Under such circumstances, system parameters can be measured to establish the
quality of the underlying knowledge work. One would select the only most
meaningful measures. To be effective as quality measures, however, the measured
values must be referenced to some benchmarks. For example, the speed of a
computer is useless for quality evaluation unless the analyst knows what other
machines deliver. A problem with attribute measures is that trade-offs may not
be recognized. Speed may be enhanced at the expense of payload which may or may
not be an improvement overall. One way to evaluate this is the use of all-encompassing
measures such as “systems effectiveness,” defined as a function of a system’s
availability, dependability and capability against a specified threat. In the
simplest case, availability is the probability of a system being operable when
needed, dependability the probability that it will remain operable for the
length of a mission and capability the conditional probability that, if
operating, it will successfully complete the mission. For this simple case: System
Effectiveness = (Availability)x(Dependability)x(Capability) An approach between
the measurement of a few selected parameters and the calculation of system
effectiveness is the use of indexes. Indexes are artificial, but supposedly not
arbitrary, groupings of measures into an overall single measure. Examples are
the consumer price index and the index of leading economic indicators.
Similarly, a quality index can be created by identifying parameters of interest,
establishing measures, weighing the measures and combining them into one. As a
simple example, Robert Gunning invented a “fog index” for evaluating
understandability of text, calculated by computing the average sentence length,
adding this to the number of words of three syllables or more in 100 words,
then multiplying by 0.4. Though Gunning
claims his index corresponds roughly with the number of years of schooling a
person would require to read the text 4ith reasonable ease, an index figure is
generally not meaningful in absolute terms, out, rather, useful for showing
trends. The more tangible the product, the better product-based measures work. However,
in knowledge work the product is often intangible, such as a set of recommendations,
so product parameters cannot be measured. One alternative is to use even more
indirect measures so long as they also correlate with the attributes desired.

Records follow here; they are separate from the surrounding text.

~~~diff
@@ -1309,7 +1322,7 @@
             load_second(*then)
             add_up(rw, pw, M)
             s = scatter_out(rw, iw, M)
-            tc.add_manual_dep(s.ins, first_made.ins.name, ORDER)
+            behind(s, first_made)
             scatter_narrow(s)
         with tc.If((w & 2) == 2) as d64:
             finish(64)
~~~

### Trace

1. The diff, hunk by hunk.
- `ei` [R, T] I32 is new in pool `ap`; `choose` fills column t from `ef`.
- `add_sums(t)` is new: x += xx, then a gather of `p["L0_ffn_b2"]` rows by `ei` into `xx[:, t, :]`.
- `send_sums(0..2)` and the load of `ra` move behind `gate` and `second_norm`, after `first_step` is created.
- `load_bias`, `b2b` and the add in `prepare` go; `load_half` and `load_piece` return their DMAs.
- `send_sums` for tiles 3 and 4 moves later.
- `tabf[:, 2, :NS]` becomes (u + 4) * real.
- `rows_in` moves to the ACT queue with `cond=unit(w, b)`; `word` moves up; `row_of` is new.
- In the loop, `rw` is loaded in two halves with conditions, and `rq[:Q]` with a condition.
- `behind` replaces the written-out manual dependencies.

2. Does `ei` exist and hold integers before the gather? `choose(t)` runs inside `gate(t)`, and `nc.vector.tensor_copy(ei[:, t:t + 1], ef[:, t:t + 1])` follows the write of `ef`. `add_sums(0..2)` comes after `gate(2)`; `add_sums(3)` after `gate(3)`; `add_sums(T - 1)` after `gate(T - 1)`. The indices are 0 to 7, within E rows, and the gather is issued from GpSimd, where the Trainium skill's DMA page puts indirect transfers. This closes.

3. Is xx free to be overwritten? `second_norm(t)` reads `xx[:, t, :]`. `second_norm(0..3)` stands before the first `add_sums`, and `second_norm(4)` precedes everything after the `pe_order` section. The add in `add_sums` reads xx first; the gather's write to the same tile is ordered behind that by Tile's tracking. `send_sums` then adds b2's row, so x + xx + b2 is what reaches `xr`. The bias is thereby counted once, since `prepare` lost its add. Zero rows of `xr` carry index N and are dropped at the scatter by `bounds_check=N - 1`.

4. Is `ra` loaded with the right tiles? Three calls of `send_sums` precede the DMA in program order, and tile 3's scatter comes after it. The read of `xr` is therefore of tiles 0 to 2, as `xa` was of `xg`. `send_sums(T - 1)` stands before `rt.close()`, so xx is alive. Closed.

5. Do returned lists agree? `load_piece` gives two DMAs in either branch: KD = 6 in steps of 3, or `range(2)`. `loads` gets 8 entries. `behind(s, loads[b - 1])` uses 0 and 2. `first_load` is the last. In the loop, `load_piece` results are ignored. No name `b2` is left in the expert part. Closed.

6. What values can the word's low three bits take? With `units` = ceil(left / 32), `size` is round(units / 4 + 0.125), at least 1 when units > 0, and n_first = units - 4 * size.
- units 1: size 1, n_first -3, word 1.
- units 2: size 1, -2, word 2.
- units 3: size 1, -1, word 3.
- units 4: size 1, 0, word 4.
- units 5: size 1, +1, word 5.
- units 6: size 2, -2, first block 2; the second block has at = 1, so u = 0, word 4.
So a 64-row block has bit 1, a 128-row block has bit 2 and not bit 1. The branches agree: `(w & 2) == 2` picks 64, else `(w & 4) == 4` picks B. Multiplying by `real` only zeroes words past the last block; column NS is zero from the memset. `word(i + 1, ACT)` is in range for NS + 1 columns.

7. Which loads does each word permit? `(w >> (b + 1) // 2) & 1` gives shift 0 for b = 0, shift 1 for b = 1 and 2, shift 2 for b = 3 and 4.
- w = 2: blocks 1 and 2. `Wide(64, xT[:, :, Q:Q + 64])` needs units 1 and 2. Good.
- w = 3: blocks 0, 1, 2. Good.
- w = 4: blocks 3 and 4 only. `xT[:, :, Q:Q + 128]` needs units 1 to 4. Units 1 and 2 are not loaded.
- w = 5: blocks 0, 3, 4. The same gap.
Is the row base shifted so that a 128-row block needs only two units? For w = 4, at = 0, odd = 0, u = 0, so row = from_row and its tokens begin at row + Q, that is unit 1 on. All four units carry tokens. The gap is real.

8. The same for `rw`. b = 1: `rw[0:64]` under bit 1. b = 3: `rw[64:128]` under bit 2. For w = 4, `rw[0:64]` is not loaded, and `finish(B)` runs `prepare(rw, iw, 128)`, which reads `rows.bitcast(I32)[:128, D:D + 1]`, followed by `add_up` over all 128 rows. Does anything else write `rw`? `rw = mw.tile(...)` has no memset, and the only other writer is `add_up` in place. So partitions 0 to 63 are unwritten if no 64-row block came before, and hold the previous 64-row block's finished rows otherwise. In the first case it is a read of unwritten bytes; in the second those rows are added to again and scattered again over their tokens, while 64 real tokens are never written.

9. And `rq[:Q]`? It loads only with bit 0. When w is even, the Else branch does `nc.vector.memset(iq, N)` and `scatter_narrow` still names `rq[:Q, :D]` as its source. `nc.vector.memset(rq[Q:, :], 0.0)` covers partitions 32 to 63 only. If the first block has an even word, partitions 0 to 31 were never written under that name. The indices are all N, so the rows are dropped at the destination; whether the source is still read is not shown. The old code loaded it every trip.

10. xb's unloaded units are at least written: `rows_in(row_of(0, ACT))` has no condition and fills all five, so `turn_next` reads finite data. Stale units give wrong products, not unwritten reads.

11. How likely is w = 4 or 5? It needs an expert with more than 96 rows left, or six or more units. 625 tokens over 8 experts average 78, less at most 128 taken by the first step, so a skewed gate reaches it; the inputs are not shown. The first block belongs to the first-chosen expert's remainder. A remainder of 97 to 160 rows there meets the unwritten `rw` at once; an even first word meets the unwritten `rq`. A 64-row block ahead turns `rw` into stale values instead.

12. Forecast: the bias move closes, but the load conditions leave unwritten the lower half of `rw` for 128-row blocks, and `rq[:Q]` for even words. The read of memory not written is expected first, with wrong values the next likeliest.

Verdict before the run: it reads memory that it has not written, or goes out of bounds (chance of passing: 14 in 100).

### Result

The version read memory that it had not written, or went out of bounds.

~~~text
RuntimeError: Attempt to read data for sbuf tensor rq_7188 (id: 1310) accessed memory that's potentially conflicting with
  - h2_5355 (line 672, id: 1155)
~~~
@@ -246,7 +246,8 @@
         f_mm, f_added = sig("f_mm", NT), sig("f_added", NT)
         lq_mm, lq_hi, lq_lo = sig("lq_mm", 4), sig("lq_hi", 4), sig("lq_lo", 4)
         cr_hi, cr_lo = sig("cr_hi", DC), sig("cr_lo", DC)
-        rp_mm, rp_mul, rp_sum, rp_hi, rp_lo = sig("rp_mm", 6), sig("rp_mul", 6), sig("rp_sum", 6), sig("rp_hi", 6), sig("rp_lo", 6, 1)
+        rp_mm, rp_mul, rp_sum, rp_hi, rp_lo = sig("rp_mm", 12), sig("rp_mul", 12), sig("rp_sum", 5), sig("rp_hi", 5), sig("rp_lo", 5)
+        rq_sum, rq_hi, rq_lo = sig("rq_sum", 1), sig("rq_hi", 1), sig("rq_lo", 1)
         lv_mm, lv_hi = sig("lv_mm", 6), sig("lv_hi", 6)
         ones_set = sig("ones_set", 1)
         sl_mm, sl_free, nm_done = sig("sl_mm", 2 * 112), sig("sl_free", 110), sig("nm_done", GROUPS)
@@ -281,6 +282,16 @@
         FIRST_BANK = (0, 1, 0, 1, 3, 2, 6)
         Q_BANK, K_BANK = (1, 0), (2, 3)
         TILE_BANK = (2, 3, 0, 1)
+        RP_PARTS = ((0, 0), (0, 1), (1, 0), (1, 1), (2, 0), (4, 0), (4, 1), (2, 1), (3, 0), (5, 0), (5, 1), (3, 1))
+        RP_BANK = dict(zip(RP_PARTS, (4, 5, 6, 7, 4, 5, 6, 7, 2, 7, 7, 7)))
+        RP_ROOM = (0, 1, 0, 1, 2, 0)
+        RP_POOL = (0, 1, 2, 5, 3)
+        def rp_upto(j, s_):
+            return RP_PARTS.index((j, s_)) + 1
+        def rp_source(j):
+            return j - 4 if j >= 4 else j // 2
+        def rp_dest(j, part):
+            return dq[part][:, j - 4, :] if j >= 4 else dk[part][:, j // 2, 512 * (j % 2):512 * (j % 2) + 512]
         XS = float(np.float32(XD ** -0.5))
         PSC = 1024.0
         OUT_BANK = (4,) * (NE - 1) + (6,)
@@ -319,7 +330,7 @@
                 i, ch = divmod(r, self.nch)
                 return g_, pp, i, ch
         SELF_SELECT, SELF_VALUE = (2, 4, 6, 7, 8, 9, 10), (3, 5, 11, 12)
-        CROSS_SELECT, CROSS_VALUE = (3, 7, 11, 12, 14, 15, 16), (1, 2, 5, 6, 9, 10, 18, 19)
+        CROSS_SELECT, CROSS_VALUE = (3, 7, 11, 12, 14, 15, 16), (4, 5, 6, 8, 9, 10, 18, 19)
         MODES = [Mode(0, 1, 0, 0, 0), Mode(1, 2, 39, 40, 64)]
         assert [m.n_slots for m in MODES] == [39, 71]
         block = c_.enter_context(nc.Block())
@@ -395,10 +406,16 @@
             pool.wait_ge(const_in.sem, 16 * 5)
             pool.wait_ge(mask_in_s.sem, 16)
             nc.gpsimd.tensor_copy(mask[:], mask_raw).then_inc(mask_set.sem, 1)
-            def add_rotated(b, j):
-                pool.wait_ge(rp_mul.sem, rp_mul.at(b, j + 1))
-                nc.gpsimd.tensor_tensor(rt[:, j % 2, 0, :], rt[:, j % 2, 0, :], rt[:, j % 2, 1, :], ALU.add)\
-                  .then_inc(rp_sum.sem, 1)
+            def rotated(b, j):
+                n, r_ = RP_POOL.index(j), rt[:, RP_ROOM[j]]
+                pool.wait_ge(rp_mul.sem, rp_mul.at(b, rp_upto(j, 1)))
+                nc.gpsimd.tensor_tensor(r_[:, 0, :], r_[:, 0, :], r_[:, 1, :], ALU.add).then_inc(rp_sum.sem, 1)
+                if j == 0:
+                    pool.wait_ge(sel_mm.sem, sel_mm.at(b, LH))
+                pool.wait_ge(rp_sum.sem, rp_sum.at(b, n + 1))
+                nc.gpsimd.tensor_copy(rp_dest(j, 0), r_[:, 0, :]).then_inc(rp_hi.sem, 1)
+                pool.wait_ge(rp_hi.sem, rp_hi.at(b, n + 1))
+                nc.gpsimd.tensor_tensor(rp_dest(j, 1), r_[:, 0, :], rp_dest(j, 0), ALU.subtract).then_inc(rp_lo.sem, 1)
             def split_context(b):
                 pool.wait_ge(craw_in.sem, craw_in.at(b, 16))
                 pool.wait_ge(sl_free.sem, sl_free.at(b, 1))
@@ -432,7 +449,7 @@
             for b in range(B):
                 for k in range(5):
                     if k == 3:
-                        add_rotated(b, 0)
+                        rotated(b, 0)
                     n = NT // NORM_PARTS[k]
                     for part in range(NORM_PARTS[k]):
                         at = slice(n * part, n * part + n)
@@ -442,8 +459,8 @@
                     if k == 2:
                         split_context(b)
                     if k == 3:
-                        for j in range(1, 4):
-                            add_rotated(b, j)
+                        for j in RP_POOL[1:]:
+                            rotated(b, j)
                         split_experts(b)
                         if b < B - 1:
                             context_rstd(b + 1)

For example, a large number of patents held should indicate an innovative
agency. Some other measures might be the ratio of in-house to contracted work,
numbers of papers published, resources spent on education and training
activities, advanced degrees earned, name requests for consulting committees
received, and the amount of national/international professional activity among
the knowledge workers. These are measures of the laboratory climate or
environment favoring quality knowledge work. One could also measure the climate
opposing quality in knowledge work. Common measures indirectly showing
unfavorable climates include absenteeism, turnover percentage, average sick
days taken per employee, etc. Poor environments could perhaps be more directly
measured by the number of approvals required to do work, the ratio of overhead
to productive activity, the length of time required to obtain a part or a piece
of test equipment, etc. These could be labeled “Hassle Indexes.”